Марк Руссинович - 3.Внутреннее устройство Windows (гл. 8-11)

b. SID в ACE типа «доступ разрешен» совпадает с незаблокированным SID в маркере доступа вызывающего потока, и этот SID не имеет атрибута проверки только на запрет;

c. Идет уже второй проход поиска в дескрипторе ограниченных SID, и SID в ACE совпадает с ограниченным SID в маркере доступа вызывающего потока.

5. B случае ACE типа «доступ разрешен» предоставляются запрошенные права из маски доступа АСЕ; проверка считается успешной, если предоставляются все запрошенные права. Доступ к объекту не предоставляется в случае ACE типа «доступ отклонен» и отказа в предоставлении какого-либо из запрошенных прав.

6. Если достигнут конец DACL и некоторые из запрошенных прав доступа еще не предоставлены, доступ к объекту запрещается.
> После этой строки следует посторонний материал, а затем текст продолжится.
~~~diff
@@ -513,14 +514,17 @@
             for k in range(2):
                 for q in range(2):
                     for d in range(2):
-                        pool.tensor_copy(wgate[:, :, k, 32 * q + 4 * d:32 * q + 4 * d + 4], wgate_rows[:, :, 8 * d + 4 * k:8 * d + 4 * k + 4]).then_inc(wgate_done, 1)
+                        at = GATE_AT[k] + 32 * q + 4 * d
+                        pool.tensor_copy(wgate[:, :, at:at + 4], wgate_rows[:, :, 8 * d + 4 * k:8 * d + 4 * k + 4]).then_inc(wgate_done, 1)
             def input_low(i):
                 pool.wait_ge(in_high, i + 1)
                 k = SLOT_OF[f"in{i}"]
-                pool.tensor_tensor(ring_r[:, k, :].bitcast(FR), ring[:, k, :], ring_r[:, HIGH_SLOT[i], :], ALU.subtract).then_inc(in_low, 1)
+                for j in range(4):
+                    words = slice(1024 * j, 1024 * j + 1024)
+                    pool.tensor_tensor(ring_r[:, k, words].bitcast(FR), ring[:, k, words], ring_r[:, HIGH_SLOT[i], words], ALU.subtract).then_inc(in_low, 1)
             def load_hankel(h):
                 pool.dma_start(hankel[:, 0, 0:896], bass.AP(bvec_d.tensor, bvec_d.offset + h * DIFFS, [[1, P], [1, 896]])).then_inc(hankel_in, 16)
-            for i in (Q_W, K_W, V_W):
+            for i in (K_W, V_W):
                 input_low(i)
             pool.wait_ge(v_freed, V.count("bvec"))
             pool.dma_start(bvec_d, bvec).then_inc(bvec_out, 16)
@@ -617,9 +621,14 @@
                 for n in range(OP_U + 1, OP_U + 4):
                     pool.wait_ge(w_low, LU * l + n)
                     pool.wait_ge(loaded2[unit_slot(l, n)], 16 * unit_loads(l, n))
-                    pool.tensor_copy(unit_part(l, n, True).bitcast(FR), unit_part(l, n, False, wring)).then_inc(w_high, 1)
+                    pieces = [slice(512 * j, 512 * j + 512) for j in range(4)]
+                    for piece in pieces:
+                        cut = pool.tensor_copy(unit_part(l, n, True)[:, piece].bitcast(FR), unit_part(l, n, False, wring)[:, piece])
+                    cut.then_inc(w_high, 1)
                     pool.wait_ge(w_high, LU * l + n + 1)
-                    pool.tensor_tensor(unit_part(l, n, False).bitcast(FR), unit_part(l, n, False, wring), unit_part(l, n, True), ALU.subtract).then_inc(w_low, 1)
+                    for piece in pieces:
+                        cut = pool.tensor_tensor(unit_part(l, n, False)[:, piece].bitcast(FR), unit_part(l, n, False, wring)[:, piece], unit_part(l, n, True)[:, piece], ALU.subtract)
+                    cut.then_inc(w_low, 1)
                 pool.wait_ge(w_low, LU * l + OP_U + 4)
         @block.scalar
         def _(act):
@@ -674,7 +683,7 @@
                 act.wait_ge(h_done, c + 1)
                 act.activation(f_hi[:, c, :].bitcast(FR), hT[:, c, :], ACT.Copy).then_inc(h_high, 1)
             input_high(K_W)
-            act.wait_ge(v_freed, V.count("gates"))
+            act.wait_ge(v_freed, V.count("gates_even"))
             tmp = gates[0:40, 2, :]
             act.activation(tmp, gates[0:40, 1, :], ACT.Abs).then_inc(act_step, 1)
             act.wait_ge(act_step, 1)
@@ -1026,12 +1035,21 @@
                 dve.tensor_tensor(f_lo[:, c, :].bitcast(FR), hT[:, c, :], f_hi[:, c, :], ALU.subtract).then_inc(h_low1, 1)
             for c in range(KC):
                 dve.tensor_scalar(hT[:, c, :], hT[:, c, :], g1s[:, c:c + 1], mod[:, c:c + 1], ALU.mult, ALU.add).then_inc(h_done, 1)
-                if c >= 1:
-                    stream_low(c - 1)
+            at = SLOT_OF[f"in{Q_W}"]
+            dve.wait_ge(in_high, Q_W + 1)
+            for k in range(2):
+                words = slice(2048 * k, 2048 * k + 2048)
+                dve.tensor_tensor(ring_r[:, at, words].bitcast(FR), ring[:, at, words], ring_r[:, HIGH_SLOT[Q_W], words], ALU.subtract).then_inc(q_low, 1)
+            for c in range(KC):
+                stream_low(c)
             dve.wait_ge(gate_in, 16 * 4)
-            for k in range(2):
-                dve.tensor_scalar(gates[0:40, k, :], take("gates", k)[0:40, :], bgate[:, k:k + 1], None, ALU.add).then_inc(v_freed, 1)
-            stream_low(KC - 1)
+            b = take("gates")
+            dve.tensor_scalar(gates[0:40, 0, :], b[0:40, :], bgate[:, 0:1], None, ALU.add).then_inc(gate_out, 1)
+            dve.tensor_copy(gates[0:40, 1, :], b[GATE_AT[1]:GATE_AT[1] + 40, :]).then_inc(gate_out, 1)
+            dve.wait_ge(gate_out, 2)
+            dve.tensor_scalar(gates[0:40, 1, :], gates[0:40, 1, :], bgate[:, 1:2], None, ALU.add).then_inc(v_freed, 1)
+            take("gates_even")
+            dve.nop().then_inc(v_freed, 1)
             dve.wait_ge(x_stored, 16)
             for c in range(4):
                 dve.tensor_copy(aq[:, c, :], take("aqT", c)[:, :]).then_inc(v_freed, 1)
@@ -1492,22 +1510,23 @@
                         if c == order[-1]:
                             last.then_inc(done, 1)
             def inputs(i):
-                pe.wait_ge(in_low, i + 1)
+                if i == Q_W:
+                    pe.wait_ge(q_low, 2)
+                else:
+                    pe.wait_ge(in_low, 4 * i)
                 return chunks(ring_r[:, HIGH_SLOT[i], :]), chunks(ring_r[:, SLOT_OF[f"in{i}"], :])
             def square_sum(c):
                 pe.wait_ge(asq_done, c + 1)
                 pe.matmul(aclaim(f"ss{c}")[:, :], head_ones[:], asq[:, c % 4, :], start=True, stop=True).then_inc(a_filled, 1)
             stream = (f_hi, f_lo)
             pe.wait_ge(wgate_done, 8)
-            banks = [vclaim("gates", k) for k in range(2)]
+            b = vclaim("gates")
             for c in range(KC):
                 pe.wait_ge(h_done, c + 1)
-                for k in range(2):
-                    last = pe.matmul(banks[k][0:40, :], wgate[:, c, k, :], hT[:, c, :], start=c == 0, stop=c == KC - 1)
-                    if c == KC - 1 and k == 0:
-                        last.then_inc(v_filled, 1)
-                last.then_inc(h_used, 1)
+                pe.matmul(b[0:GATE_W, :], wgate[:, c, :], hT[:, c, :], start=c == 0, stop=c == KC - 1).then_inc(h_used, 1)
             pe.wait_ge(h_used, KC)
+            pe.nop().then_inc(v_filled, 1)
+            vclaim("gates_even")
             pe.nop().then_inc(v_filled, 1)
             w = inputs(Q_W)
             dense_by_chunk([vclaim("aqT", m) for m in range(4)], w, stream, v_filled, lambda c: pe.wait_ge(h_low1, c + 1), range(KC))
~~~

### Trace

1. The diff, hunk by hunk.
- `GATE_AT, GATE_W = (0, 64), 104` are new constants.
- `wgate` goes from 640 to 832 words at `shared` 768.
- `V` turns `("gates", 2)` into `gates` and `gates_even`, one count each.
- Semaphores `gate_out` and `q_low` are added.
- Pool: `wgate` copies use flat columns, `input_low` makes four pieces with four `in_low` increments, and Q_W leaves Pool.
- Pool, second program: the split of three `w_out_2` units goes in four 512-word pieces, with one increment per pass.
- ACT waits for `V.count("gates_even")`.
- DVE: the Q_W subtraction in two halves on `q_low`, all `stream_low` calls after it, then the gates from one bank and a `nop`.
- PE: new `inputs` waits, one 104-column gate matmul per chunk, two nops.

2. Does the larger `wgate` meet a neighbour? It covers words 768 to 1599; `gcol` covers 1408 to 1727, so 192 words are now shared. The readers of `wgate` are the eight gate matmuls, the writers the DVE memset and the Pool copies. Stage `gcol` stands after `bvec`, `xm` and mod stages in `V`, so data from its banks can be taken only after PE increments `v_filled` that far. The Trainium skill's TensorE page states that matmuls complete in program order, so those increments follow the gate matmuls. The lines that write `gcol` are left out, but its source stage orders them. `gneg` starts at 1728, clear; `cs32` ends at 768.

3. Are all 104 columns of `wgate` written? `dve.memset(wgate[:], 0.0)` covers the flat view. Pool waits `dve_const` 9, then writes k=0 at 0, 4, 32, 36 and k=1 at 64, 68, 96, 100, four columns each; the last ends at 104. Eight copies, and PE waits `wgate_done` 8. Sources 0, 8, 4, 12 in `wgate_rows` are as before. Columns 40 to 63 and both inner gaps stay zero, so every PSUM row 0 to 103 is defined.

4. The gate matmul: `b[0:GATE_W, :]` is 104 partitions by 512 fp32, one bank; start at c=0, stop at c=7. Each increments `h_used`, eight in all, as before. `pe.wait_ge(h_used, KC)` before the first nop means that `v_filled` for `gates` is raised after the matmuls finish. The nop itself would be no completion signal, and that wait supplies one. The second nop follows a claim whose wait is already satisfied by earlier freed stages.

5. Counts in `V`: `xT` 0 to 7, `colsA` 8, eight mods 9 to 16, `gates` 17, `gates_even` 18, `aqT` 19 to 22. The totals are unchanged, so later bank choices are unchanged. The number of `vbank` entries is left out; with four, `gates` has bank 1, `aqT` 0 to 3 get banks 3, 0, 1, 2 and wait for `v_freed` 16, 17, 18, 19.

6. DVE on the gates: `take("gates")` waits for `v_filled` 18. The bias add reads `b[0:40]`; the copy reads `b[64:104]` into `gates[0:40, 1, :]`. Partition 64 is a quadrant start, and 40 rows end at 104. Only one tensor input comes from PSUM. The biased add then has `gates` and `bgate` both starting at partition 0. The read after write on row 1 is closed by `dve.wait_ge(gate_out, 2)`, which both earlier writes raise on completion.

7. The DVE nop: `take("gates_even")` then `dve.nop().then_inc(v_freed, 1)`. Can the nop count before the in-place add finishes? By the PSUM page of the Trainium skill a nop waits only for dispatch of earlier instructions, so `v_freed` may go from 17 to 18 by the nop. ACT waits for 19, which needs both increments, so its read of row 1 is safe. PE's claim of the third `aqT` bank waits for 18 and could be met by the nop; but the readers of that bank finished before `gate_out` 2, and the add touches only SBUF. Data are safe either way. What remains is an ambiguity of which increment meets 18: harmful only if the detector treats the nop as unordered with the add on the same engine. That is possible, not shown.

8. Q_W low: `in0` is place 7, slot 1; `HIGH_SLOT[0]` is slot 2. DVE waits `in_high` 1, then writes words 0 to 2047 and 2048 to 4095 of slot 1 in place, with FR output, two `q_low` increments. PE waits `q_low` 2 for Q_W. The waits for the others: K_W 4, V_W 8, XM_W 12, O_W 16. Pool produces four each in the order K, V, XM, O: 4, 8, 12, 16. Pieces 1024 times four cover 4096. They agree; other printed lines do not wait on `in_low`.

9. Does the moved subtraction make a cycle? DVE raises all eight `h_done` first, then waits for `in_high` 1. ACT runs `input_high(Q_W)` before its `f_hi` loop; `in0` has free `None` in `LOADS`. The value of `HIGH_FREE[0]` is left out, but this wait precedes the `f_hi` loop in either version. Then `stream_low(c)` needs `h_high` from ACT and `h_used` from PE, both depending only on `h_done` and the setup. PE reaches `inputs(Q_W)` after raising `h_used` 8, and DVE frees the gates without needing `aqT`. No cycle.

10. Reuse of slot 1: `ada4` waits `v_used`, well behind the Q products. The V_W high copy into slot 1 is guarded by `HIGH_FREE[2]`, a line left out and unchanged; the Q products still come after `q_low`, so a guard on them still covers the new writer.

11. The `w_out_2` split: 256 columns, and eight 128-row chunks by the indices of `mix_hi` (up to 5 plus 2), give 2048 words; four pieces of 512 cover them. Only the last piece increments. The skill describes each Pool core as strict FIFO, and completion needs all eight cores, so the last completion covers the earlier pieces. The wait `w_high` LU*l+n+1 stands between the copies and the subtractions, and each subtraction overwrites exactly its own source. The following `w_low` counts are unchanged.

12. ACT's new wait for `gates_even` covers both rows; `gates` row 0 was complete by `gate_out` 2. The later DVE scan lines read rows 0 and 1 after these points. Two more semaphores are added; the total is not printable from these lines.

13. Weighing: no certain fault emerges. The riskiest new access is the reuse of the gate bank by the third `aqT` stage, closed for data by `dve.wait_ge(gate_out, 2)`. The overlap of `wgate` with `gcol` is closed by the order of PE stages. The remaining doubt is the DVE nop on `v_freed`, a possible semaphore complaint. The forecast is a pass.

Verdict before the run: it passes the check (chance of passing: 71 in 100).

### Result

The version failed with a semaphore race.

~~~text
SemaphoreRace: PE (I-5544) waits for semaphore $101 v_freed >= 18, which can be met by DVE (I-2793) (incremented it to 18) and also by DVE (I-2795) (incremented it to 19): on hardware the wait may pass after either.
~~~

7. Если все права доступа предоставлены, но в маркере доступа вызывающего потока имеется хотя бы один ограниченный SID, то система повторно сканирует DACL в поисках АСЕ, маски доступа которых соответствуют набору запрошенных прав доступа. При этом также идет поиск АСЕ, SID которых совпадает с любым из ограниченных SID вызывающего потока. Поток получает доступ к объекту, если запрошенные права доступа предоставлялись после каждого прохода по DACL.

Поведение обоих алгоритмов проверки прав доступа зависит от относительного расположения разрешающих и запрещающих АСЕ. Возьмем для примера объект с двумя АСЕ, первый из которых указывает, что определенному пользователю разрешен полный доступ к объекту, а второй отказывает в доступе. Если разрешающий ACE предшествует запрещающему, пользователь получит полный доступ к объекту. При другом порядке этих ACE пользователь вообще не получит доступа к объекту.

Более старые Windows-функции вроде AddAccessAllowedAce добавляли ACE в конец DACL, что нежелательно. Таким образом, до появления Windows 2000 большинство Windows-приложений были вынуждены создавать DACL вручную, помещая запрещающие ACE в начало списка. Несколько функций Windows, например SetSecurityInfo и SetNamedSecurityInfo, используют предпочтительный порядок АСЕ: запрещающие ACE предшествуют разрешающим. Заметьте, что эти функции вызываются при редактировании, например, прав доступа к NTFS-файлам и разделам реестра. SetSecurityInfo и SetNamedSecurityInfo также применяют правила наследования ACE к дескриптору защиты, для операций над которым они вызываются.

Ha рис. 8–5 показан пример проверки прав доступа, демонстрирующий, насколько важен порядок АСЕ. B этом примере пользователю отказано в доступе к файлу, хотя ACE в DACL объекта предоставляет такое право (в силу принадлежности пользователя к группе Writers). Это вызвано тем, что запрещающий ACE предшествует разрешающему.

Маркер доступа

Пользователь: DaveC

Как уже говорилось, обработка DACL системой защиты при каждом использовании описателя процессом была бы неэффективной, поэтому SRM проверяет права доступа только при открытии описателя, а не при каждом его использовании. Так что, если процесс один раз успешно открыл описатель, система защиты не может аннулировать предоставленные при этом права доступа — даже когда DACL объекта изменяется. Учтите и вот еще что: поскольку код режима ядра обращается к объектам по указателям, а не по описателям, при использовании объектов операционной системой права доступа не проверяются. Иначе говоря, исполнительная система полностью доверяет себе в смысле защиты.

Тот факт, что владелец объекта всегда получает право на запись DACL при доступе к объекту, означает, что пользователям нельзя запретить доступ к принадлежащим им объектам. Если в силу каких-то причин DACL объекта пуст (доступ запрещен), владелец все равно может открыть объект с правом записи DACL и применить новый DACL, определяющий нужные права доступа.

Модифицируя с помощью GUI-средств параметры защиты объектов «файл», «реестр», Active Directory или других защищаемых объектов, имейте в виду, что основное диалоговое окно безопасности создает потенциально неверное представление о защите, применяемой для объекта. B верхней части этого окна в алфавитном порядке показываются группы и пользователи, чьи ACE имеются в ACL данного объекта. Если вы выдадите Full Control группе Administrators и запретите его группе Everyone, то, судя по алфавитному списку, можете подумать, будто ACE типа «доступ разрешен» для группы Administrators предшествует ACE типа «доступ отклонен» для группы Everyone. Однако, как мы уже говорили, средства редактирования, применяя ACL к объекту, помещают запрещающие ACE перед разрешающими.